(Input material)
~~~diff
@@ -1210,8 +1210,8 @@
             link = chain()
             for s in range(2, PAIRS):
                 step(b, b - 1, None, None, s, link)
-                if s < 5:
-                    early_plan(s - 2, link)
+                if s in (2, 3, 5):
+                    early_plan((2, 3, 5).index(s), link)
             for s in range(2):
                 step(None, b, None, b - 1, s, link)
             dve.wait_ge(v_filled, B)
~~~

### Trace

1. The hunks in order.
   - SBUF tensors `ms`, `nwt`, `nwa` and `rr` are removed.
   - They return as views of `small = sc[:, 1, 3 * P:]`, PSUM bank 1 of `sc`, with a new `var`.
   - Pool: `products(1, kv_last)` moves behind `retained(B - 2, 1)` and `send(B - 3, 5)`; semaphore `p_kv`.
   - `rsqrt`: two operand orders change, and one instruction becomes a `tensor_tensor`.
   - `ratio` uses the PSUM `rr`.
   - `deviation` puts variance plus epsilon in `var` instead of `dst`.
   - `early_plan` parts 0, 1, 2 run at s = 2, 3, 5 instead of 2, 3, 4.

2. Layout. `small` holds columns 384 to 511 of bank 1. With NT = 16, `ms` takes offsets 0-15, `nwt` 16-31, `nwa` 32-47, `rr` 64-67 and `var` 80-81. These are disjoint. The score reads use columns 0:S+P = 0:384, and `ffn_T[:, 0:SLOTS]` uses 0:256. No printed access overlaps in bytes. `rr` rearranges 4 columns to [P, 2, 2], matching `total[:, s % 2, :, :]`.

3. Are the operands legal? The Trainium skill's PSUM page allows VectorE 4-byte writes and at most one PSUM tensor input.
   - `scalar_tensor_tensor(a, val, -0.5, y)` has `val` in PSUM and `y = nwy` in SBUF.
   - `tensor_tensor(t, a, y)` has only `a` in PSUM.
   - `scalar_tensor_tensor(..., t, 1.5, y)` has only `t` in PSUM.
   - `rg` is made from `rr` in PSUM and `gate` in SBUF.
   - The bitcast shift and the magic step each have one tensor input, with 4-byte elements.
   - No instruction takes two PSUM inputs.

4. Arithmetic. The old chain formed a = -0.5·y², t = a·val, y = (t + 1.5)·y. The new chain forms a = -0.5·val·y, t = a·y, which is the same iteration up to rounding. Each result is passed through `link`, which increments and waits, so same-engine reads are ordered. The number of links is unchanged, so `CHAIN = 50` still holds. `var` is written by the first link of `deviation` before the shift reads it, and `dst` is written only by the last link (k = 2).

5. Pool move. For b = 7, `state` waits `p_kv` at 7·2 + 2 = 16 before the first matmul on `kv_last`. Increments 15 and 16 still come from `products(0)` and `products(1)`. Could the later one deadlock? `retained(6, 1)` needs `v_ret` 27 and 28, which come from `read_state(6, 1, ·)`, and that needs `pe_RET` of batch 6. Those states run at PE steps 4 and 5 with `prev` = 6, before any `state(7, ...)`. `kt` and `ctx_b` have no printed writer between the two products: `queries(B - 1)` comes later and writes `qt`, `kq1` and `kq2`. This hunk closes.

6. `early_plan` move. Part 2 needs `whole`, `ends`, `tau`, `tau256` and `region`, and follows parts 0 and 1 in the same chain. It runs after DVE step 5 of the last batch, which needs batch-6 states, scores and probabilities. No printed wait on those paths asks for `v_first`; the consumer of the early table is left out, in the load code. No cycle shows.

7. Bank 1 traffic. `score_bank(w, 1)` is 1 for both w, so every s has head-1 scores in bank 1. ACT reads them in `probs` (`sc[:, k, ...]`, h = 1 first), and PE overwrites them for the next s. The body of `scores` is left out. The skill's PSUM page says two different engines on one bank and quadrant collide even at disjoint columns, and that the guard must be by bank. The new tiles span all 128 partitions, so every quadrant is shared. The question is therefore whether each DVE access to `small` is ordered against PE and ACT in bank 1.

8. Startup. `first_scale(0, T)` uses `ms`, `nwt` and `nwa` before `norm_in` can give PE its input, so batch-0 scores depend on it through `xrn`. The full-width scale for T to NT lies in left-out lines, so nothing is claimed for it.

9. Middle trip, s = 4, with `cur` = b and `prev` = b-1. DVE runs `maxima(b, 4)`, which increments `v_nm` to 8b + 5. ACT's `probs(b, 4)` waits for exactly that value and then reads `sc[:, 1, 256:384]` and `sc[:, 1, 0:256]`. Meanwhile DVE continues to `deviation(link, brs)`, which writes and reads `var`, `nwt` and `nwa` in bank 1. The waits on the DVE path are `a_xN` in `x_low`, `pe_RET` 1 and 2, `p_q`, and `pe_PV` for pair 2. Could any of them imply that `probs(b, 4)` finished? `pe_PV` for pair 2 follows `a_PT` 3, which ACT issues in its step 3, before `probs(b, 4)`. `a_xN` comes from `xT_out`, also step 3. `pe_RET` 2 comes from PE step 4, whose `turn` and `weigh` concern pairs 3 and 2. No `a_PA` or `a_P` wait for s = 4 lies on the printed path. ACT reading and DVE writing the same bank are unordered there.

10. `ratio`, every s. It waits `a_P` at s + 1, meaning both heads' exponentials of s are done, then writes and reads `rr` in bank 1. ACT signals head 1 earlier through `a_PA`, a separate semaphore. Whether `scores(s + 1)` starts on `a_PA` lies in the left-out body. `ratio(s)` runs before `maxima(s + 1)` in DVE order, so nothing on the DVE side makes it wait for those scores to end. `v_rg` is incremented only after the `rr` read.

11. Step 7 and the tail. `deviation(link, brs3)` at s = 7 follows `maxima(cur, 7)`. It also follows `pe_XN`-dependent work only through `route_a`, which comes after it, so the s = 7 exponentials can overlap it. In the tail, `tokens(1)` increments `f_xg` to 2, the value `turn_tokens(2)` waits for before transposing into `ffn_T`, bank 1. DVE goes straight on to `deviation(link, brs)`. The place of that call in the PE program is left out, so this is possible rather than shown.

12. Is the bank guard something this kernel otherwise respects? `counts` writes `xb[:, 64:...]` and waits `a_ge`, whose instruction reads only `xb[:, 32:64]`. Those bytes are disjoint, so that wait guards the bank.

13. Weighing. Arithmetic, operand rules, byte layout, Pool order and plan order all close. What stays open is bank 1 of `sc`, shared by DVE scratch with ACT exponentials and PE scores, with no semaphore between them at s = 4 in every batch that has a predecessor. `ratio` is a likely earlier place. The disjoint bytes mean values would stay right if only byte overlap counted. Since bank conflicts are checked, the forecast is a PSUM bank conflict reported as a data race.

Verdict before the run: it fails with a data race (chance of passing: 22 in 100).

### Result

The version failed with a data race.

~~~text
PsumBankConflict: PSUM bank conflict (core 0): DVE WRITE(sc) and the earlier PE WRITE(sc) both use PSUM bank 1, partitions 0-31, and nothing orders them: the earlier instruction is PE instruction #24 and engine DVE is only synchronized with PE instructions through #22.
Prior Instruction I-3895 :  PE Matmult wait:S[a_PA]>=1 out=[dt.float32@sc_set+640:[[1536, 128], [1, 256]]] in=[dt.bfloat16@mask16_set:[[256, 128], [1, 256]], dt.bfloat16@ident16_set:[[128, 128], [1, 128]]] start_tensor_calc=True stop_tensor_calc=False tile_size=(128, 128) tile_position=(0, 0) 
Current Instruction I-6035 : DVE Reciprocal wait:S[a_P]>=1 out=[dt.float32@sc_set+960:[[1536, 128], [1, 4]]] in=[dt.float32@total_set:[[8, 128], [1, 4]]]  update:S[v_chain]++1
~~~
(End Input material)
All the records, as written, must be given again.

~~~diff
@@ -1210,8 +1210,8 @@
             link = chain()
             for s in range(2, PAIRS):
                 step(b, b - 1, None, None, s, link)
-                if s < 5:
-                    early_plan(s - 2, link)
+                if s in (2, 3, 5):
+                    early_plan((2, 3, 5).index(s), link)
             for s in range(2):
                 step(None, b, None, b - 1, s, link)
             dve.wait_ge(v_filled, B)
~~~

### Trace

1. The hunks in order.
   - SBUF tensors `ms`, `nwt`, `nwa` and `rr` are removed.
   - They return as views of `small = sc[:, 1, 3 * P:]`, PSUM bank 1 of `sc`, with a new `var`.
   - Pool: `products(1, kv_last)` moves behind `retained(B - 2, 1)` and `send(B - 3, 5)`; semaphore `p_kv`.
   - `rsqrt`: two operand orders change, and one instruction becomes a `tensor_tensor`.
   - `ratio` uses the PSUM `rr`.
   - `deviation` puts variance plus epsilon in `var` instead of `dst`.
   - `early_plan` parts 0, 1, 2 run at s = 2, 3, 5 instead of 2, 3, 4.

2. Layout. `small` holds columns 384 to 511 of bank 1. With NT = 16, `ms` takes offsets 0-15, `nwt` 16-31, `nwa` 32-47, `rr` 64-67 and `var` 80-81. These are disjoint. The score reads use columns 0:S+P = 0:384, and `ffn_T[:, 0:SLOTS]` uses 0:256. No printed access overlaps in bytes. `rr` rearranges 4 columns to [P, 2, 2], matching `total[:, s % 2, :, :]`.

3. Are the operands legal? The Trainium skill's PSUM page allows VectorE 4-byte writes and at most one PSUM tensor input.
   - `scalar_tensor_tensor(a, val, -0.5, y)` has `val` in PSUM and `y = nwy` in SBUF.
   - `tensor_tensor(t, a, y)` has only `a` in PSUM.
   - `scalar_tensor_tensor(..., t, 1.5, y)` has only `t` in PSUM.
   - `rg` is made from `rr` in PSUM and `gate` in SBUF.
   - The bitcast shift and the magic step each have one tensor input, with 4-byte elements.
   - No instruction takes two PSUM inputs.

4. Arithmetic. The old chain formed a = -0.5·y², t = a·val, y = (t + 1.5)·y. The new chain forms a = -0.5·val·y, t = a·y, which is the same iteration up to rounding. Each result is passed through `link`, which increments and waits, so same-engine reads are ordered. The number of links is unchanged, so `CHAIN = 50` still holds. `var` is written by the first link of `deviation` before the shift reads it, and `dst` is written only by the last link (k = 2).

5. Pool move. For b = 7, `state` waits `p_kv` at 7·2 + 2 = 16 before the first matmul on `kv_last`. Increments 15 and 16 still come from `products(0)` and `products(1)`. Could the later one deadlock? `retained(6, 1)` needs `v_ret` 27 and 28, which come from `read_state(6, 1, ·)`, and that needs `pe_RET` of batch 6. Those states run at PE steps 4 and 5 with `prev` = 6, before any `state(7, ...)`. `kt` and `ctx_b` have no printed writer between the two products: `queries(B - 1)` comes later and writes `qt`, `kq1` and `kq2`. This hunk closes.

6. `early_plan` move. Part 2 needs `whole`, `ends`, `tau`, `tau256` and `region`, and follows parts 0 and 1 in the same chain. It runs after DVE step 5 of the last batch, which needs batch-6 states, scores and probabilities. No printed wait on those paths asks for `v_first`; the consumer of the early table is left out, in the load code. No cycle shows.

7. Bank 1 traffic. `score_bank(w, 1)` is 1 for both w, so every s has head-1 scores in bank 1. ACT reads them in `probs` (`sc[:, k, ...]`, h = 1 first), and PE overwrites them for the next s. The body of `scores` is left out. The skill's PSUM page says two different engines on one bank and quadrant collide even at disjoint columns, and that the guard must be by bank. The new tiles span all 128 partitions, so every quadrant is shared. The question is therefore whether each DVE access to `small` is ordered against PE and ACT in bank 1.

8. Startup. `first_scale(0, T)` uses `ms`, `nwt` and `nwa` before `norm_in` can give PE its input, so batch-0 scores depend on it through `xrn`. The full-width scale for T to NT lies in left-out lines, so nothing is claimed for it.

9. Middle trip, s = 4, with `cur` = b and `prev` = b-1. DVE runs `maxima(b, 4)`, which increments `v_nm` to 8b + 5. ACT's `probs(b, 4)` waits for exactly that value and then reads `sc[:, 1, 256:384]` and `sc[:, 1, 0:256]`. Meanwhile DVE continues to `deviation(link, brs)`, which writes and reads `var`, `nwt` and `nwa` in bank 1. The waits on the DVE path are `a_xN` in `x_low`, `pe_RET` 1 and 2, `p_q`, and `pe_PV` for pair 2. Could any of them imply that `probs(b, 4)` finished? `pe_PV` for pair 2 follows `a_PT` 3, which ACT issues in its step 3, before `probs(b, 4)`. `a_xN` comes from `xT_out`, also step 3. `pe_RET` 2 comes from PE step 4, whose `turn` and `weigh` concern pairs 3 and 2. No `a_PA` or `a_P` wait for s = 4 lies on the printed path. ACT reading and DVE writing the same bank are unordered there.

10. `ratio`, every s. It waits `a_P` at s + 1, meaning both heads' exponentials of s are done, then writes and reads `rr` in bank 1. ACT signals head 1 earlier through `a_PA`, a separate semaphore. Whether `scores(s + 1)` starts on `a_PA` lies in the left-out body. `ratio(s)` runs before `maxima(s + 1)` in DVE order, so nothing on the DVE side makes it wait for those scores to end. `v_rg` is incremented only after the `rr` read.

11. Step 7 and the tail. `deviation(link, brs3)` at s = 7 follows `maxima(cur, 7)`. It also follows `pe_XN`-dependent work only through `route_a`, which comes after it, so the s = 7 exponentials can overlap it. In the tail, `tokens(1)` increments `f_xg` to 2, the value `turn_tokens(2)` waits for before transposing into `ffn_T`, bank 1. DVE goes straight on to `deviation(link, brs)`. The place of that call in the PE program is left out, so this is possible rather than shown.

12. Is the bank guard something this kernel otherwise respects? `counts` writes `xb[:, 64:...]` and waits `a_ge`, whose instruction reads only `xb[:, 32:64]`. Those bytes are disjoint, so that wait guards the bank.

13. Weighing. Arithmetic, operand rules, byte layout, Pool order and plan order all close. What stays open is bank 1 of `sc`, shared by DVE scratch with ACT exponentials and PE scores, with no semaphore between them at s = 4 in every batch that has a predecessor. `ratio` is a likely earlier place. The disjoint bytes mean values would stay right if only byte overlap counted. Since bank conflicts are checked, the forecast is a PSUM bank conflict reported as a data race.

Verdict before the run: it fails with a data race (chance of passing: 22 in 100).

### Result

The version failed with a data race.

~~~text
PsumBankConflict: PSUM bank conflict (core 0): DVE WRITE(sc) and the earlier PE WRITE(sc) both use PSUM bank 1, partitions 0-31, and nothing orders them: the earlier instruction is PE instruction #24 and engine DVE is only synchronized with PE instructions through #22.
Prior Instruction I-3895 :  PE Matmult wait:S[a_PA]>=1 out=[dt.float32@sc_set+640:[[1536, 128], [1, 256]]] in=[dt.bfloat16@mask16_set:[[256, 128], [1, 256]], dt.bfloat16@ident16_set:[[128, 128], [1, 128]]] start_tensor_calc=True stop_tensor_calc=False tile_size=(128, 128) tile_position=(0, 0) 
Current Instruction I-6035 : DVE Reciprocal wait:S[a_P]>=1 out=[dt.float32@sc_set+960:[[1536, 128], [1, 4]]] in=[dt.float32@total_set:[[8, 128], [1, 4]]]  update:S[v_chain]++1
~~~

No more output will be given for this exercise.